Edgar Reitz, Heimat
Les deux films consacrés au XIXème siècle, Chronique d’un rêve et l’exode et Heimat, une chronique allemande 1 (1919-1925)
J’ai été bouleversée par les deux premiers films, diffusés sur Arte. La vie d’un village de Rhénanie, dans les années 1850. Jakob, un jeune homme très atypique au sein de sa famille, habité par un rêve, partir au Brésil et qui se verra voler son rêve et son amour par son frère Gustav. Mais la fin est apaisée, il reste au village pour soutenir ses parents, se réconcilie avec son père, épouse la meilleure amie de son amour, qui elle, l’aimait depuis toujours et devient une référence dans le domaine linguistique, au point qu’Humboldt cherche à le voir.
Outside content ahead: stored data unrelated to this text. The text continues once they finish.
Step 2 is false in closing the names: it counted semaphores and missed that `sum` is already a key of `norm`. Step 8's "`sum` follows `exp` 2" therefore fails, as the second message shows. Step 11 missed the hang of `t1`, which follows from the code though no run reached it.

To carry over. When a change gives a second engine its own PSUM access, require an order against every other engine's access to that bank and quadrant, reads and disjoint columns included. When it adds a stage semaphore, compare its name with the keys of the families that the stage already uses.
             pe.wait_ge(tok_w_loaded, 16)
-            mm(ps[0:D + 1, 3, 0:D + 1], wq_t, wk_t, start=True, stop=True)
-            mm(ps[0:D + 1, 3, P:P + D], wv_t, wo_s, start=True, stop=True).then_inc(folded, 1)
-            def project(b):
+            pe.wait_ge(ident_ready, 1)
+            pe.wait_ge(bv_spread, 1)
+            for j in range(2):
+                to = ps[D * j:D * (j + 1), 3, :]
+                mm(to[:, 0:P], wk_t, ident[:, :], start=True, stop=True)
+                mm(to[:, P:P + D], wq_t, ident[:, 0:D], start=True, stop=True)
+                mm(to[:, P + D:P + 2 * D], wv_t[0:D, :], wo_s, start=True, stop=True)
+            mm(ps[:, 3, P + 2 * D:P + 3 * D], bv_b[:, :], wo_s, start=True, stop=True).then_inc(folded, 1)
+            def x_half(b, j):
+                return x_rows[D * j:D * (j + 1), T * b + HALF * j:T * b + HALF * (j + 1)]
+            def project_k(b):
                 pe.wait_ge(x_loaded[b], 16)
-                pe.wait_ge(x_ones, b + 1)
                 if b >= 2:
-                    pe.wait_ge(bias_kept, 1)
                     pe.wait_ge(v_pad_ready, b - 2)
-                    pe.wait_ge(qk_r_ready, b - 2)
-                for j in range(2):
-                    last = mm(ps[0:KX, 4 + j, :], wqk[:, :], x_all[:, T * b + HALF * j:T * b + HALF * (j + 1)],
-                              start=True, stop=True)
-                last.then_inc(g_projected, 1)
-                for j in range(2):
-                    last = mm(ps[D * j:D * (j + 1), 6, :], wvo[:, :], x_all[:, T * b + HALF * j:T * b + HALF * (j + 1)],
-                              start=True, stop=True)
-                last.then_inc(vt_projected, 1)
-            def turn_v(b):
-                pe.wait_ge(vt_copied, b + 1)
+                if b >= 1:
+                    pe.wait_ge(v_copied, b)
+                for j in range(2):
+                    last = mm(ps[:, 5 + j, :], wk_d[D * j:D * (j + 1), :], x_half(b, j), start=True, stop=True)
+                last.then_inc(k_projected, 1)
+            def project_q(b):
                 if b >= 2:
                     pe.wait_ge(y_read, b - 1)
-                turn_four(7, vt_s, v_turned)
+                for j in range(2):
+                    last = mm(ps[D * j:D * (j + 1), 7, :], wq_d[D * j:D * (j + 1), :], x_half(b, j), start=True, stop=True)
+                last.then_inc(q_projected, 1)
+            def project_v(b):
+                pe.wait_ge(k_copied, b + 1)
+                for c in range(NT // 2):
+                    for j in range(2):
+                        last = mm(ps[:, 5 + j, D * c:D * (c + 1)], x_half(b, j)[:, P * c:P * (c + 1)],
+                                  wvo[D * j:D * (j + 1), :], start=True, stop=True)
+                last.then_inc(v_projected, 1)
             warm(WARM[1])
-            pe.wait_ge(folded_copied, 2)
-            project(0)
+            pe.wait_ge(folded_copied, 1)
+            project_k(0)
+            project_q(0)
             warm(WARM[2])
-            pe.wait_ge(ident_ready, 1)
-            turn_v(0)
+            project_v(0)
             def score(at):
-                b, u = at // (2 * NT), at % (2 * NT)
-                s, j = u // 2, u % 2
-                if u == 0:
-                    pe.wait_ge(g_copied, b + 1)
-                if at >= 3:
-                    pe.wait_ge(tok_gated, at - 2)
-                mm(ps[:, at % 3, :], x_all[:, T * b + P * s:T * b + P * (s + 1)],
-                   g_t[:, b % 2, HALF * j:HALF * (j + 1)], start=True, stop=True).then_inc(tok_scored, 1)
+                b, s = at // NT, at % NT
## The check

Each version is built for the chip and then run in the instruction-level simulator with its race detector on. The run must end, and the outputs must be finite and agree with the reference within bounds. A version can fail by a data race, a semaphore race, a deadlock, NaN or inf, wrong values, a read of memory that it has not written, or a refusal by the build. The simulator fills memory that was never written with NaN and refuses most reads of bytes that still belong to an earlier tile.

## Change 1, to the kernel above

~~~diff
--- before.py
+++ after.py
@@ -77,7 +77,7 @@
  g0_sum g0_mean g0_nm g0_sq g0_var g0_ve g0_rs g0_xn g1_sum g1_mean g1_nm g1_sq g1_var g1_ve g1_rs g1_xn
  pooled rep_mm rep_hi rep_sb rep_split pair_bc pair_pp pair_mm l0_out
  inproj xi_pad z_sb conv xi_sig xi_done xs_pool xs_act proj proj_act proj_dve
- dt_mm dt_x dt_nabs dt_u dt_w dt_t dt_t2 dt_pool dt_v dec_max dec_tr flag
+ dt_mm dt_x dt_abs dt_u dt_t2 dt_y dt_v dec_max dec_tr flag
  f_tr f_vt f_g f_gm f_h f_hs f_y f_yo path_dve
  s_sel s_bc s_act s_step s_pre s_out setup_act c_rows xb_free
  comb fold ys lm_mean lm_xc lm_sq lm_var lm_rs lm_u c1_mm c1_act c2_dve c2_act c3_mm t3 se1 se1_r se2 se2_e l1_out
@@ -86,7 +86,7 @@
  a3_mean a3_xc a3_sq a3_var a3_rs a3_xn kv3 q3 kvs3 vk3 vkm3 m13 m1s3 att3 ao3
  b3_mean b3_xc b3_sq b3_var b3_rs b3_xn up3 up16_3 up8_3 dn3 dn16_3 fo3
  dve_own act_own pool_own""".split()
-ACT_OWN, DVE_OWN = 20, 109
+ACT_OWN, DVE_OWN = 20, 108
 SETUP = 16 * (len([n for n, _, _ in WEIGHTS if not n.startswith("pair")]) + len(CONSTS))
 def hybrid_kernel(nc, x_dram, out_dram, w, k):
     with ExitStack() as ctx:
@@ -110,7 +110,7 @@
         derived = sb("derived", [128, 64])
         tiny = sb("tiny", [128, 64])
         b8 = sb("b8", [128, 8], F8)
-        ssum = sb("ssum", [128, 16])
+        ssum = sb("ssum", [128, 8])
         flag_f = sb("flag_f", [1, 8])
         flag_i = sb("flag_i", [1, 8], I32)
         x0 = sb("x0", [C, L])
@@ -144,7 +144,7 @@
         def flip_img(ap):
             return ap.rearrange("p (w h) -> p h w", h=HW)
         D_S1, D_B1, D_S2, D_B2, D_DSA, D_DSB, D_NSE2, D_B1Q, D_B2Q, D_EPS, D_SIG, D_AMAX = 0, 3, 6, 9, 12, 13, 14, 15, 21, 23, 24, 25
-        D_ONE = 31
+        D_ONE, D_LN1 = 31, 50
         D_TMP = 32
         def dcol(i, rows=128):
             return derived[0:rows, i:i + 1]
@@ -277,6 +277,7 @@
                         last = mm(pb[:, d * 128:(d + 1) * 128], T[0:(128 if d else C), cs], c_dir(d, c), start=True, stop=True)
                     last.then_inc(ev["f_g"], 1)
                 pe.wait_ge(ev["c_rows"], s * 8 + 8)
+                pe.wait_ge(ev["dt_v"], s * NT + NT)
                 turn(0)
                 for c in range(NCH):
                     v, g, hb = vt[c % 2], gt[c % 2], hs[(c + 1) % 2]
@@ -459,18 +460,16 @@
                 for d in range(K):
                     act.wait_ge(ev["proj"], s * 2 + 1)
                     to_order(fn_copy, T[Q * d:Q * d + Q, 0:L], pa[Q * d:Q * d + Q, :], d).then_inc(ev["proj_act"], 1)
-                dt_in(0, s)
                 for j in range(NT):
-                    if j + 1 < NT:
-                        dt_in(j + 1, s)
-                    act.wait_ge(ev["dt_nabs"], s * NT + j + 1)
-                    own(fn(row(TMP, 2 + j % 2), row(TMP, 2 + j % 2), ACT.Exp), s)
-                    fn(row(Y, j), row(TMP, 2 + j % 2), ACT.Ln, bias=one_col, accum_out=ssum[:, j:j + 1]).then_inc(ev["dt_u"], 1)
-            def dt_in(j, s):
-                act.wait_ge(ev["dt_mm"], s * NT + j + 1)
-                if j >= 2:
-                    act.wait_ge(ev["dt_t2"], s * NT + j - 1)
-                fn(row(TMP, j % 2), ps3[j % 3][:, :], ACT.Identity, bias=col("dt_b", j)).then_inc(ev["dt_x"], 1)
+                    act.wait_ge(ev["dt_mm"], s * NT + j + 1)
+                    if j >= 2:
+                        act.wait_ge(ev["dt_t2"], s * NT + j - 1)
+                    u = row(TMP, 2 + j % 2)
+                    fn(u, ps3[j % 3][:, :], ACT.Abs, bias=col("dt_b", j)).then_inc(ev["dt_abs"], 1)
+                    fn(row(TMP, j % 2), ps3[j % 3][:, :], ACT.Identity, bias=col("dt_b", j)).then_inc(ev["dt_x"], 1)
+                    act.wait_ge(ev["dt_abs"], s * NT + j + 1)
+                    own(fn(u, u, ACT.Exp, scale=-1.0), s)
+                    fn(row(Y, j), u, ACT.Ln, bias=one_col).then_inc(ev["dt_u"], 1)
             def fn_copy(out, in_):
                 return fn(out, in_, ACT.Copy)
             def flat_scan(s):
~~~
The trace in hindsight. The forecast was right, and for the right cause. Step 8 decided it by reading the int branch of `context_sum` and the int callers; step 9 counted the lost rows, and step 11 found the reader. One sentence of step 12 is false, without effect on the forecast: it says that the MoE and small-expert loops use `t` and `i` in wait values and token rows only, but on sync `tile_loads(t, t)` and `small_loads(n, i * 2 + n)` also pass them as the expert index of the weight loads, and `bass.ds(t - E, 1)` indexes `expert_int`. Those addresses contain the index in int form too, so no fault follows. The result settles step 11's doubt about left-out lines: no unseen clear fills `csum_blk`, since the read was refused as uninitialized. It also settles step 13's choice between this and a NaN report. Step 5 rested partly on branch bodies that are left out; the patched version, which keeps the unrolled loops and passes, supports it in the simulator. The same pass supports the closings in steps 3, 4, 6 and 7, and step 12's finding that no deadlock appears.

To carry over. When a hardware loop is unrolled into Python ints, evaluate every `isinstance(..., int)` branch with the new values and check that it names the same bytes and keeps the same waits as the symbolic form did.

Beauté admirable des images en noir et blanc, intérieurs, visages, paysages, avec de temps à autre une toute petite note de couleur, le fer à cheval porté au rouge, le papier peint bleu, les fleurs de lin dans le champ.
J’ai été moins sensible à un épisode du début de l’aventure Heimat, consacré aux années de l’après-guerre, toujours autour de la famille Simon et de ce même village imaginaire du Hunsrück et avec de nouveau un jeune homme atypique, Paul, revenu de la guerre, fou de radio dont l’histoire débute à peine (il en construit une). Ce film-là résonne toutefois particulièrement avec le livre de Thomas Mann, notamment parce que l’on sent bien les prémices de la crise et surtout le début de l’expansion des idées nationales socialistes (des jeunes gens lancent des pierres sur les vitres du bijoutier juif)..
Relevé dans un article du Monde : « chronique d'un village allemand réalisée depuis trente ans par le même homme, déroulée en cinquante-cinq heures et embrassant désormais deux siècles. Le petit artisan allemand à la tête de cette entreprise se nomme Edgar Reitz. Il fait régulièrement un tabac à la télévision allemande avec cette série, dont la qualité cinématographique lui vaut d'être distribuée dans les salles de nombreux pays. Après Heimat 1 en 1984 (1919-1982), Heimat 2 en 1992 (1960-1970) et Heimat 3 en 2004 (1989-2000), Reitz nous livre aujourd'hui le préquel de sa célèbre saga, en s'attachant à la courte mais significative période 1842-1844.
Friederike Mayröcker
Je viens de commencer le livre de Friederike Mayröcker, Cruellement là, c’est magnifique et ça me fait penser à Hélène Cixous (Mayröcker adorait Derrida et le cite souvent), cette manière d’écrire c’est exactement comme ça que je voudrais écrire. Ça m’a donné envie de reprendre mes « pelotes de réjection », ces petits blocs de mots qui concatènent un flux de conscience de fin de journée ete sont truffés d’allusions à ce qui m’aura traversée.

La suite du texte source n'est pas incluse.